Try a memory that is already 200 deep
You do not have to build a history yourself to see the long-term part. On June 11, 2026 I
wrote 200 memories for one synthetic user to Walrus mainnet, a simulated month of
predictions, settled results, and personal details, with six distinctive facts planted on
day one. That profile is live: open Try Inlet at the top and connect with the name
research-lh-fdd822.
- The Memory tab lists the stored history, each entry with its link to the blob on Walrus.
- Ask "is there any venue I avoid predicting?" or "what did I promise to do about my goldfish?". The answer comes from a fact buried under roughly 190 newer memories.
- The Profile tab shows the dossier Inlet built from that whole history.

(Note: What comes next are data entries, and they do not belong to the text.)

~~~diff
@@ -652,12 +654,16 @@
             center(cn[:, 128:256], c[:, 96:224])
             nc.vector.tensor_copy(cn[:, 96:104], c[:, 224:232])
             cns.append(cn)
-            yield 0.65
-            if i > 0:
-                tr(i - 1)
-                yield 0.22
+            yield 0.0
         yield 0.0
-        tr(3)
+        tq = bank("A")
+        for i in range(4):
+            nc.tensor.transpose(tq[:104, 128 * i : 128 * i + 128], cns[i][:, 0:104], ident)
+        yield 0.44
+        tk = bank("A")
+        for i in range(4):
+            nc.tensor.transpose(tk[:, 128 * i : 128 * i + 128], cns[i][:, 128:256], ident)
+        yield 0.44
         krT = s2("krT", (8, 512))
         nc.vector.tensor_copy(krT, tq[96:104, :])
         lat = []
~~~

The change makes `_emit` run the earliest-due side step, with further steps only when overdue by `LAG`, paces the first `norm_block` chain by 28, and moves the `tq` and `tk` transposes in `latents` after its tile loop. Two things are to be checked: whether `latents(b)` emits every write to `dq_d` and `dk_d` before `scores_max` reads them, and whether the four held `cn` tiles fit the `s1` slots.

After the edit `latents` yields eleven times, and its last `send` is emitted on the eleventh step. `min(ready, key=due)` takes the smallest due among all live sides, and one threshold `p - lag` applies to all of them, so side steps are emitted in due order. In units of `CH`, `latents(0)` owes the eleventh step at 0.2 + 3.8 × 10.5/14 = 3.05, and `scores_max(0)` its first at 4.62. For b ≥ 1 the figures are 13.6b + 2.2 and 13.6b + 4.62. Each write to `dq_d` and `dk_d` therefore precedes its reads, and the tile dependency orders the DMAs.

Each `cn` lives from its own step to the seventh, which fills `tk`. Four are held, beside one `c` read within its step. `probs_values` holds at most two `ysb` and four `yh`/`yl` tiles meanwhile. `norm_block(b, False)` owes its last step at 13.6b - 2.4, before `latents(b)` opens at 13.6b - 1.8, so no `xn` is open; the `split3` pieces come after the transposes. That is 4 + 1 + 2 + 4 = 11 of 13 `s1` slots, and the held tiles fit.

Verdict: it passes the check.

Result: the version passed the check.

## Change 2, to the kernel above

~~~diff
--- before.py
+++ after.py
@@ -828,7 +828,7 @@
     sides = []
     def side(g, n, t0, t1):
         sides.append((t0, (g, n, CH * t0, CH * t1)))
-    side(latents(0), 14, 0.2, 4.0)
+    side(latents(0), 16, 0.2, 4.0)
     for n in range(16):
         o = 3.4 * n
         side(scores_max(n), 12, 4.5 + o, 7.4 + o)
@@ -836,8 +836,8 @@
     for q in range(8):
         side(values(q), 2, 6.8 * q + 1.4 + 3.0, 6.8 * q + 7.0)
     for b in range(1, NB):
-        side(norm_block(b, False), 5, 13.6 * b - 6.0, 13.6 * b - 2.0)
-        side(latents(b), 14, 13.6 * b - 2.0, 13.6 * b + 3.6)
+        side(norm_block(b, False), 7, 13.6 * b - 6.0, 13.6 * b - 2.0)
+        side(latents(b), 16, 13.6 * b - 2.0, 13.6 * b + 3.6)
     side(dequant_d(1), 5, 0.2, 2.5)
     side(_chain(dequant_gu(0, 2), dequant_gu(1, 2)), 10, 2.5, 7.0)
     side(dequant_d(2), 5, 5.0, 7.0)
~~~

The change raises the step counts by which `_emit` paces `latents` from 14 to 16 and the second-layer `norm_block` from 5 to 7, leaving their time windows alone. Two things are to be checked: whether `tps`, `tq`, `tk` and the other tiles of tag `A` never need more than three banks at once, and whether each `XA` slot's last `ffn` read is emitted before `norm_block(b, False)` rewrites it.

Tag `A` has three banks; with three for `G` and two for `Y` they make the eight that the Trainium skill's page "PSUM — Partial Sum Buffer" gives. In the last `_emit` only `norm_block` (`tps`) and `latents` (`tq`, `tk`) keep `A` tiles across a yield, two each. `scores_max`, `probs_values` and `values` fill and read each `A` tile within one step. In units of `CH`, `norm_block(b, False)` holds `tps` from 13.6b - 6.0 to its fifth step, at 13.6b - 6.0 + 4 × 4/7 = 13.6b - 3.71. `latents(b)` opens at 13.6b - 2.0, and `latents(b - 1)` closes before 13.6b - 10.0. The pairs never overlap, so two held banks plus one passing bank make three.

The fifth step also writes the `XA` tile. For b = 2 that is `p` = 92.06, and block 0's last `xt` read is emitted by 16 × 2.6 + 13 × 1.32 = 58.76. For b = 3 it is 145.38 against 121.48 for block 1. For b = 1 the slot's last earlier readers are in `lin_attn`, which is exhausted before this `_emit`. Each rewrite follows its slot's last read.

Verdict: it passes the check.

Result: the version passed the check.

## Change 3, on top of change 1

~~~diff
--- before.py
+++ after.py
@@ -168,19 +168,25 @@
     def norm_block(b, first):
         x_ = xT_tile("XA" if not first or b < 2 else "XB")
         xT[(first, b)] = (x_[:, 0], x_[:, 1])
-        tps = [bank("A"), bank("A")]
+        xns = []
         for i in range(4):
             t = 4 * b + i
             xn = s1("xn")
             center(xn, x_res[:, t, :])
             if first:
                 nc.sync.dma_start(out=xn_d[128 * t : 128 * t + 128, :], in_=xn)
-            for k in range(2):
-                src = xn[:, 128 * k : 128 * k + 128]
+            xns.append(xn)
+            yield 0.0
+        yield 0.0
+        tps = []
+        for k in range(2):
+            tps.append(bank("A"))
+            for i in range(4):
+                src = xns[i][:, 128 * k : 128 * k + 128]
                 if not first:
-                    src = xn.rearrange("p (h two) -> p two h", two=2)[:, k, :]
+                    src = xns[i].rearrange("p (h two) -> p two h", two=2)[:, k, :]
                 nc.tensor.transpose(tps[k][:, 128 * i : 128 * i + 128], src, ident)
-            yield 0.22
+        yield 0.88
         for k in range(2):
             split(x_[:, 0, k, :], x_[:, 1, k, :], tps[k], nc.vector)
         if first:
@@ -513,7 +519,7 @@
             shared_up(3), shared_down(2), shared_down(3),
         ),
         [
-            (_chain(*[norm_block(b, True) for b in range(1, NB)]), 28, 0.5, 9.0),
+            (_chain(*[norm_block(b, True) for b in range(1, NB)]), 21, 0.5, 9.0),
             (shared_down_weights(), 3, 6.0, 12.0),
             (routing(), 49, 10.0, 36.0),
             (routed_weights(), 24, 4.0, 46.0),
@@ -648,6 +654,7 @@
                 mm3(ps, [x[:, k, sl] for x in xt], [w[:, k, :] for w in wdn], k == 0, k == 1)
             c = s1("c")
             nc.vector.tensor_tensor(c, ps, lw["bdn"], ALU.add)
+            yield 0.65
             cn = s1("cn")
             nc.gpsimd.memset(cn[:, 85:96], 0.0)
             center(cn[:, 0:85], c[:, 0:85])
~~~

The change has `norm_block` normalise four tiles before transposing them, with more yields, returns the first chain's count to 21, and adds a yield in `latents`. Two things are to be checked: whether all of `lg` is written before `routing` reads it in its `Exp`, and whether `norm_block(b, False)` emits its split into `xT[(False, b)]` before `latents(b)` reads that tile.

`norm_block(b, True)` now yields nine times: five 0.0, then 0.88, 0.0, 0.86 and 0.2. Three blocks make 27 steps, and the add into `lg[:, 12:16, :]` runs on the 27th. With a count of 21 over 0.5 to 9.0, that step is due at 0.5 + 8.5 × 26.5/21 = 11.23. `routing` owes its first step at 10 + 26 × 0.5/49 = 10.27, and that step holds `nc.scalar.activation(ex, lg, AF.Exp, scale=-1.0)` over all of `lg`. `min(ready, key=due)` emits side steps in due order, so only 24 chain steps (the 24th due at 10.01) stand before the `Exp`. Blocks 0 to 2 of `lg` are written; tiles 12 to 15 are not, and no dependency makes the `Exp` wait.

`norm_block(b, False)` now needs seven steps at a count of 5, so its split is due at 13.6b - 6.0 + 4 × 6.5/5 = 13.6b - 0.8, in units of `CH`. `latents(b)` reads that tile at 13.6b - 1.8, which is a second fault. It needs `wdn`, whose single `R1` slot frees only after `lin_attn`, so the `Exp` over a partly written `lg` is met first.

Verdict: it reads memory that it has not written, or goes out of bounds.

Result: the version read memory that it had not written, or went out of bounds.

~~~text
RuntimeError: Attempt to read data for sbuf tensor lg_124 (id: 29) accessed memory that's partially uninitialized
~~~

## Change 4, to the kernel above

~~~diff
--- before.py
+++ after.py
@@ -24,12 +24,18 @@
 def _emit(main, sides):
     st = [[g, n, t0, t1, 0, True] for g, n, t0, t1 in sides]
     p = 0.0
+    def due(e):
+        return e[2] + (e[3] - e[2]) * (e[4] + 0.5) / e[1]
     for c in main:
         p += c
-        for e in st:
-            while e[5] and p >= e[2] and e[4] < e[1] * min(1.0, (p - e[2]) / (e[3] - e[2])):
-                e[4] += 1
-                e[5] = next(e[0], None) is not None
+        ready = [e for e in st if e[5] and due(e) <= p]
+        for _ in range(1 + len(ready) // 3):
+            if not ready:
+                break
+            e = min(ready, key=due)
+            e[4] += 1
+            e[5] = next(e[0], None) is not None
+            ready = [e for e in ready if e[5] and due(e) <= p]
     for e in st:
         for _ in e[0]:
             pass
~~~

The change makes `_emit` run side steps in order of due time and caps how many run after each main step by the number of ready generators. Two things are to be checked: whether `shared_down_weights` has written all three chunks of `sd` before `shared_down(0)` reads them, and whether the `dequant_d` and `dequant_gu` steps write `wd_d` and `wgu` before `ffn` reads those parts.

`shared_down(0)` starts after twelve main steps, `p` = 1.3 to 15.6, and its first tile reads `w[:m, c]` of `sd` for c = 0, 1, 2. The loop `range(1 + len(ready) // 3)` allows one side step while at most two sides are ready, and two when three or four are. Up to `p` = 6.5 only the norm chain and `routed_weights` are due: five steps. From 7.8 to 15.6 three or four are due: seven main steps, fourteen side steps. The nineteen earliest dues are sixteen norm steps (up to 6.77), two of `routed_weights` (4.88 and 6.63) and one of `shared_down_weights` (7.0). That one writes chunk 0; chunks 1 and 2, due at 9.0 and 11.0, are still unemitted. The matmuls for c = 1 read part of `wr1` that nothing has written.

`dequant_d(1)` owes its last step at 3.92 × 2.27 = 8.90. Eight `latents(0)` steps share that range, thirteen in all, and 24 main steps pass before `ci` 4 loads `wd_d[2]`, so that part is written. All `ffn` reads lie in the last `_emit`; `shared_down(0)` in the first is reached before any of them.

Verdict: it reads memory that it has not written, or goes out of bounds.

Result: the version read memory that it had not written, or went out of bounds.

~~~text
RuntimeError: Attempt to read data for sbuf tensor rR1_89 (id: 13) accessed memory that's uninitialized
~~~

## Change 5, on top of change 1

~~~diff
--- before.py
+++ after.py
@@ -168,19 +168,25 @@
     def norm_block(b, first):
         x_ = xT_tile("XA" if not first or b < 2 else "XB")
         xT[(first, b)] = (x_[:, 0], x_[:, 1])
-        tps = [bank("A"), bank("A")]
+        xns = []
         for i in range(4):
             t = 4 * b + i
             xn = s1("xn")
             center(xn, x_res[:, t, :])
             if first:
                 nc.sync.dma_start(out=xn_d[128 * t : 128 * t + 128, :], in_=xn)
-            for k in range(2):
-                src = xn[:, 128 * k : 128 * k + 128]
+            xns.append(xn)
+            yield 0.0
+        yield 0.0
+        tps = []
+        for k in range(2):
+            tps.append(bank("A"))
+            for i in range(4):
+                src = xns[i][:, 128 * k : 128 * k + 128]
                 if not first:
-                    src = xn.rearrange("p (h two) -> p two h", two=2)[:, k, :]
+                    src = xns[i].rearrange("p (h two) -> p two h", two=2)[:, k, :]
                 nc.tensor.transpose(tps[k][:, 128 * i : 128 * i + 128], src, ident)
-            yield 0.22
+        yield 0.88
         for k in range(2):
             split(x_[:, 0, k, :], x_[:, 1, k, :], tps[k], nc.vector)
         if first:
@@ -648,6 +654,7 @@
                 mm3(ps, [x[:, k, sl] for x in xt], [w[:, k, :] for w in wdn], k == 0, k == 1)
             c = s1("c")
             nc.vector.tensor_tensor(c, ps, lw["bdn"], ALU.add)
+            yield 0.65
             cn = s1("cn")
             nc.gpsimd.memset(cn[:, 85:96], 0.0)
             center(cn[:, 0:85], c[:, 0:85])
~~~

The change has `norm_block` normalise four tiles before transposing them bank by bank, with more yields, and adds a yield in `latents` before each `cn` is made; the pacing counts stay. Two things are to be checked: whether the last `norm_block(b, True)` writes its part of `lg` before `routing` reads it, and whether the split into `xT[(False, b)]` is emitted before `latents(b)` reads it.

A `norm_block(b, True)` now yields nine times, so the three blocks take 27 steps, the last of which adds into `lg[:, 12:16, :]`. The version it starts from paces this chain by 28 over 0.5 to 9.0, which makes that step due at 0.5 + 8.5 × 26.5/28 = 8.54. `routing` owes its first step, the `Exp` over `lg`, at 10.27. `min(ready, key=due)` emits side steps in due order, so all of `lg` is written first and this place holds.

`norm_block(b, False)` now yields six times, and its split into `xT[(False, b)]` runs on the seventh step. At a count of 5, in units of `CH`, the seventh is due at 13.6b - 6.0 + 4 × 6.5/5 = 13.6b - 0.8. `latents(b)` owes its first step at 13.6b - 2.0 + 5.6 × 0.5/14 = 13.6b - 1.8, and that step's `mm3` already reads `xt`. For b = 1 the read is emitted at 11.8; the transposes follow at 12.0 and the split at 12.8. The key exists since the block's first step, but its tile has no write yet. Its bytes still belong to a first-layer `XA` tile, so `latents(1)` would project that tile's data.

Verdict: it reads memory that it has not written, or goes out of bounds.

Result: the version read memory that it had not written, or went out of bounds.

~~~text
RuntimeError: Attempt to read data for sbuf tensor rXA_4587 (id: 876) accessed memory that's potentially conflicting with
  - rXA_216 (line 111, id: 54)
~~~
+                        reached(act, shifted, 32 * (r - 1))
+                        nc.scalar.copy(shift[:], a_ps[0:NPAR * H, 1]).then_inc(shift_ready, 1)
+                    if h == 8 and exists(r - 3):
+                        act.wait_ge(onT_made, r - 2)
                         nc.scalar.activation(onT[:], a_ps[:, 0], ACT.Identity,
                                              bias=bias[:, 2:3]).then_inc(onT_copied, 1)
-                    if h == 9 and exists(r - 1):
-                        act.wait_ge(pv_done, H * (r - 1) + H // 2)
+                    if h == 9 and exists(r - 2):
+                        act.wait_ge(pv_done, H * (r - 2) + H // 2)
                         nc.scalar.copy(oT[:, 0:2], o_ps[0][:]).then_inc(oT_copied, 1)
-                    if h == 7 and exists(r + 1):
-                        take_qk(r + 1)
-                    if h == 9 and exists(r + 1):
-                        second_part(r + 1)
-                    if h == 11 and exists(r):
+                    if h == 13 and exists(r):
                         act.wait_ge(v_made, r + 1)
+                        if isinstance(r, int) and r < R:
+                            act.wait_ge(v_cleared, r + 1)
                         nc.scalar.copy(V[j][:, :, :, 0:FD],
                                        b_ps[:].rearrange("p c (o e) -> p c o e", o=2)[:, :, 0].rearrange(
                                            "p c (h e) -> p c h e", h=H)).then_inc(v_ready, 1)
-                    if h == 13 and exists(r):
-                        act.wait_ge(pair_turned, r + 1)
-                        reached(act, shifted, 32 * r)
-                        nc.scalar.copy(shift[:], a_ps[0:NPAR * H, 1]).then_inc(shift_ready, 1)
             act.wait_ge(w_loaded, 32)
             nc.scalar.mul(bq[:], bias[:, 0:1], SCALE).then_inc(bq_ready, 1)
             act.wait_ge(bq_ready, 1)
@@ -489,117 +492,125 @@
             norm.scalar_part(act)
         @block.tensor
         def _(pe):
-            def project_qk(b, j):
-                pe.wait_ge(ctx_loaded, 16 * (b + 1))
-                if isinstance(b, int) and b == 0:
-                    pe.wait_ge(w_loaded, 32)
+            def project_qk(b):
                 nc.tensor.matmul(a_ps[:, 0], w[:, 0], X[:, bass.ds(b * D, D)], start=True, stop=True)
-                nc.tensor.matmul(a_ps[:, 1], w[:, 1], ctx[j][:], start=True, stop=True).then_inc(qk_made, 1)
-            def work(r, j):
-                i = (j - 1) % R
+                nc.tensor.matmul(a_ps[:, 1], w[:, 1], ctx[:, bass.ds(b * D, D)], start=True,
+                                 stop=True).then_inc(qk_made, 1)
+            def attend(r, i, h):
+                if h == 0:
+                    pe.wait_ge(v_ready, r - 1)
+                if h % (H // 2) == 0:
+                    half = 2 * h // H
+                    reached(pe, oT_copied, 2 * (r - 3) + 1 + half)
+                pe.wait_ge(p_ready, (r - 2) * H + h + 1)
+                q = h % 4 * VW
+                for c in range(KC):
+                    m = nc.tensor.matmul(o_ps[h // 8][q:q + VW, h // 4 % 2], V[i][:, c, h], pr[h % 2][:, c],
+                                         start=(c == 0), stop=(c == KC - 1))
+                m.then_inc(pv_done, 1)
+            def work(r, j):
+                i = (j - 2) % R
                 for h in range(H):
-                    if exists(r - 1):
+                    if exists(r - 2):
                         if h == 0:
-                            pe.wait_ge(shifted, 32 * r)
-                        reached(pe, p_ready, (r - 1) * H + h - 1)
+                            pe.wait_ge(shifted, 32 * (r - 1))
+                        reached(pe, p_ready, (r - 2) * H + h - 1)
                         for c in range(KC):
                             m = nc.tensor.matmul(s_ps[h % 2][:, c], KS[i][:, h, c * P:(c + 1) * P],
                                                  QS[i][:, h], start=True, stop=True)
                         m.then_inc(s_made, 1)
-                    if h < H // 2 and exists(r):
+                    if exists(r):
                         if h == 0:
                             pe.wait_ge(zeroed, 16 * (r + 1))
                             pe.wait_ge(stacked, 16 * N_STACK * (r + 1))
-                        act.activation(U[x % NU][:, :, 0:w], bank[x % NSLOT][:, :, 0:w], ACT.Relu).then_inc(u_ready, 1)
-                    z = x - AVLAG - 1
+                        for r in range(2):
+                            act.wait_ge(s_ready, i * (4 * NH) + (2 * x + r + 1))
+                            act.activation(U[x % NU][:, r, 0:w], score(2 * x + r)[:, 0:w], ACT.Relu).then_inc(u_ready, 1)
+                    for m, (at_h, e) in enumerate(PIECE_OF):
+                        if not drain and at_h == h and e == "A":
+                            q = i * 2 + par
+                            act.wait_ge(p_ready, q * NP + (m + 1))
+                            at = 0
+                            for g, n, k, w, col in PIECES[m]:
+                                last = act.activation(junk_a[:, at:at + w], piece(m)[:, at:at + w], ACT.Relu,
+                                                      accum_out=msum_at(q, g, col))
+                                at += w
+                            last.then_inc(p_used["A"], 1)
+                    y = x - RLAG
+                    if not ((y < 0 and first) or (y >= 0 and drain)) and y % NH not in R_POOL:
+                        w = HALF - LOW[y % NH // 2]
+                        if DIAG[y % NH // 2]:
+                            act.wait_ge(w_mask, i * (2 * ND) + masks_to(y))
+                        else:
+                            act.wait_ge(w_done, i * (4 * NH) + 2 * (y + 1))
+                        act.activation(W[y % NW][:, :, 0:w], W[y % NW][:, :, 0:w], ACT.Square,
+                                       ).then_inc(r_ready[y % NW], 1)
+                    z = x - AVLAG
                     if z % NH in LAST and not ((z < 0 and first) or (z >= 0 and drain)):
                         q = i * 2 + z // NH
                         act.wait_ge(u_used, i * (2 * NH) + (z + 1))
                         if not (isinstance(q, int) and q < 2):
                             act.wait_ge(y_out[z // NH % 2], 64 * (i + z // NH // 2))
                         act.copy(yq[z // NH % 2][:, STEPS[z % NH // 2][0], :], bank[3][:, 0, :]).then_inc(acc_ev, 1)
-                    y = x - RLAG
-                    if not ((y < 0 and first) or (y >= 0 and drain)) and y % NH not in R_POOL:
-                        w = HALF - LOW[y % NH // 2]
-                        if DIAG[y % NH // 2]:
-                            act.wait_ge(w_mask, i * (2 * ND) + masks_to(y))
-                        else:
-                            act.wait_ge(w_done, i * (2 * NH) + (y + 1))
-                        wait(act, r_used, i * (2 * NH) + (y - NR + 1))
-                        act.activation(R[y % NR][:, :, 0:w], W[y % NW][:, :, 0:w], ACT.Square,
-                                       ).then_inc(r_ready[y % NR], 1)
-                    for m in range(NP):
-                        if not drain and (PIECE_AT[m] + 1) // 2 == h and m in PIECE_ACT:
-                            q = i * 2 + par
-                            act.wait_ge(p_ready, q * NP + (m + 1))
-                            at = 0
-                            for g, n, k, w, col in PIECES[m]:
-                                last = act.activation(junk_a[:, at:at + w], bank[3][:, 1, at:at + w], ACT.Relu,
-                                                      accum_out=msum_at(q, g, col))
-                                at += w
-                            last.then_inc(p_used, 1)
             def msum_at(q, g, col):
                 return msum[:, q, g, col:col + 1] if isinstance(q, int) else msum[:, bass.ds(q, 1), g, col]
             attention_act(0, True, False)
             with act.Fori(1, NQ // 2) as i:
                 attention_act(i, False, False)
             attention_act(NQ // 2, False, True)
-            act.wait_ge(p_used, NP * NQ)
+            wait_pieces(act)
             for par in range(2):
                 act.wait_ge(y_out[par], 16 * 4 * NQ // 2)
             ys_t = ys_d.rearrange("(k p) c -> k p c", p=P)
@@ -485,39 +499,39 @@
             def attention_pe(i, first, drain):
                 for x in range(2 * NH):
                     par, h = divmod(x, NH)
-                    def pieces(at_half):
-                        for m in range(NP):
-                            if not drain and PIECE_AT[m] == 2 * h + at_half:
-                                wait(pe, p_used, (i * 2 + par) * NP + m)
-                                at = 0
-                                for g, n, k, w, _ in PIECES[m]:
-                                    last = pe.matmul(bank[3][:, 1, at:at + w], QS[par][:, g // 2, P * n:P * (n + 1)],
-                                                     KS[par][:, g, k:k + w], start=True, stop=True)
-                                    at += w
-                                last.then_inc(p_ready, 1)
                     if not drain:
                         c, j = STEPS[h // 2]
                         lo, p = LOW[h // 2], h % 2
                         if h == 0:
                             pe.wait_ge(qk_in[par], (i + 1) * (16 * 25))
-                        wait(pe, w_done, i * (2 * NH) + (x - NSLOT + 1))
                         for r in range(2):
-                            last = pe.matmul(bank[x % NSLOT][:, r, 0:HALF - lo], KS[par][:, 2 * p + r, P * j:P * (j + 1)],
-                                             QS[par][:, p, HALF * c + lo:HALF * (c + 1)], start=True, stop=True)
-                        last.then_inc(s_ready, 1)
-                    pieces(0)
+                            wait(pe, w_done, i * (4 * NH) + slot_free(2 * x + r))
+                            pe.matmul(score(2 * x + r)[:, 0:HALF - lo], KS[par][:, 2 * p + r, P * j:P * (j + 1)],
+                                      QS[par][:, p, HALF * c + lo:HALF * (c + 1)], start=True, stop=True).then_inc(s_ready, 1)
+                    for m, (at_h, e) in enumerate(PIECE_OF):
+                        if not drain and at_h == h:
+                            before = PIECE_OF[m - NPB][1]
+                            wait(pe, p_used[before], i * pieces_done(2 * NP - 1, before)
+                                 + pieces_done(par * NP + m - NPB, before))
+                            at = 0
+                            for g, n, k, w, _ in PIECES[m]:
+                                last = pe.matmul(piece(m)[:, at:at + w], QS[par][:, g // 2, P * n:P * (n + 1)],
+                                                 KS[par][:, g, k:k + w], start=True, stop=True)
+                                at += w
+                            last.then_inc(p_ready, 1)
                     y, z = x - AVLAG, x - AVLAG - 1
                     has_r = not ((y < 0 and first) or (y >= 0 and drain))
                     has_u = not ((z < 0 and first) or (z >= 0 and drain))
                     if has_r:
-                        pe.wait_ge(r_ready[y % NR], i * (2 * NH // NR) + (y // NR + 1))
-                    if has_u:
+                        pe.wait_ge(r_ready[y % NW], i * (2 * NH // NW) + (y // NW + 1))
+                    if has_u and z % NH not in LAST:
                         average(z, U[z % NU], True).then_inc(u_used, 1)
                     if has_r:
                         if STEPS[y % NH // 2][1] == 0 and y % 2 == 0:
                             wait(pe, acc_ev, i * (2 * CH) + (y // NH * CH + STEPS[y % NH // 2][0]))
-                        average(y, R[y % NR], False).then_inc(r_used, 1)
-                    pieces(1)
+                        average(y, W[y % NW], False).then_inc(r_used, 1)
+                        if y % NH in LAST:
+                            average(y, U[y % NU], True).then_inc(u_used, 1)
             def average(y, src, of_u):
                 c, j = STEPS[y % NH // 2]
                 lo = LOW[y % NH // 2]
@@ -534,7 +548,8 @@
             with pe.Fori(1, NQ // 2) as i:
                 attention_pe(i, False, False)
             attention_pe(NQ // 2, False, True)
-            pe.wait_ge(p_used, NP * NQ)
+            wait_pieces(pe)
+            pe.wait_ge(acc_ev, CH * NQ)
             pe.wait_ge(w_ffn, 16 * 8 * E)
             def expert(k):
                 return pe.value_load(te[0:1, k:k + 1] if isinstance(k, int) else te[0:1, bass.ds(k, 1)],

It is a shared demo profile, so anything you tell it gets stored there too. The full method and checkpoint numbers are in the research.
What I changed
I did not modify Walrus or the MemWal SDK. The work is in how memory is used around them:
- I store a clean fact, not the chat. Each turn the model emits one declarative sentence to remember ("The user predicts France will win"), and that, not the raw conversation, is what goes to Walrus. Recall then matches on meaning instead of on chat noise.
- The name is the whole identity. No accounts or passwords. A name maps to a namespace inside one MemWalAccount, which is enough to isolate users and to make the same memory portable to other apps.
- I answer before I save. Writing to a public network is the slow step, so the reply is returned first and the write happens in the background. The same goes for updating the profile. I measured the cost of recall as memory grows (see the research).
- A local mirror for instant display. The memory panel reads a lightweight local copy so it loads instantly, while Walrus stays the source of truth and the panel can be rebuilt from it.
- Agents coordinate through the memory, not through each other. The hot-take panel agents read your namespace and write their takes back into it, and Inlet recalls them later. No agent calls another directly; the shared memory is the only channel.
How it is built
Three parts. You talk to Inlet. Inlet keeps everything it learns about you on Walrus, a public storage network on Sui mainnet, where each memory becomes a small permanent record with its own id that anyone can look up. Next to that sits a fast local copy on my server, a small Rust service with a database. It owns nothing: everything in it is a copy of what is already on Walrus.
Why two places. Walrus is the memory I trust: permanent, public, portable out of my app, and better at finding the right memory by meaning. But reading from a public network takes a second or two, and sometimes there is a queue. A chat that hangs feels broken. So Inlet asks Walrus first on every turn, and only if Walrus has not answered within about four and a half seconds does it fall back to the local copy. The copy also covers the short gap right after a new memory is saved, while Walrus is still indexing it.
What I found by measuring both: the local copy answers around two hundred times faster, 8 milliseconds against 1.7 seconds, but it is much worse at picking the right memory; in tests it agreed with Walrus on fewer than one in five results. That settled the design. Fast but wrong is still wrong, so Walrus stays the source of truth and the local copy stays a fallback for slow moments. This mattered once already: when the Walrus relayer had an outage on June 10, 2026, Inlet kept talking from the copy, and every memory from that window was retried onto Walrus afterward, so the permanent record has no gap.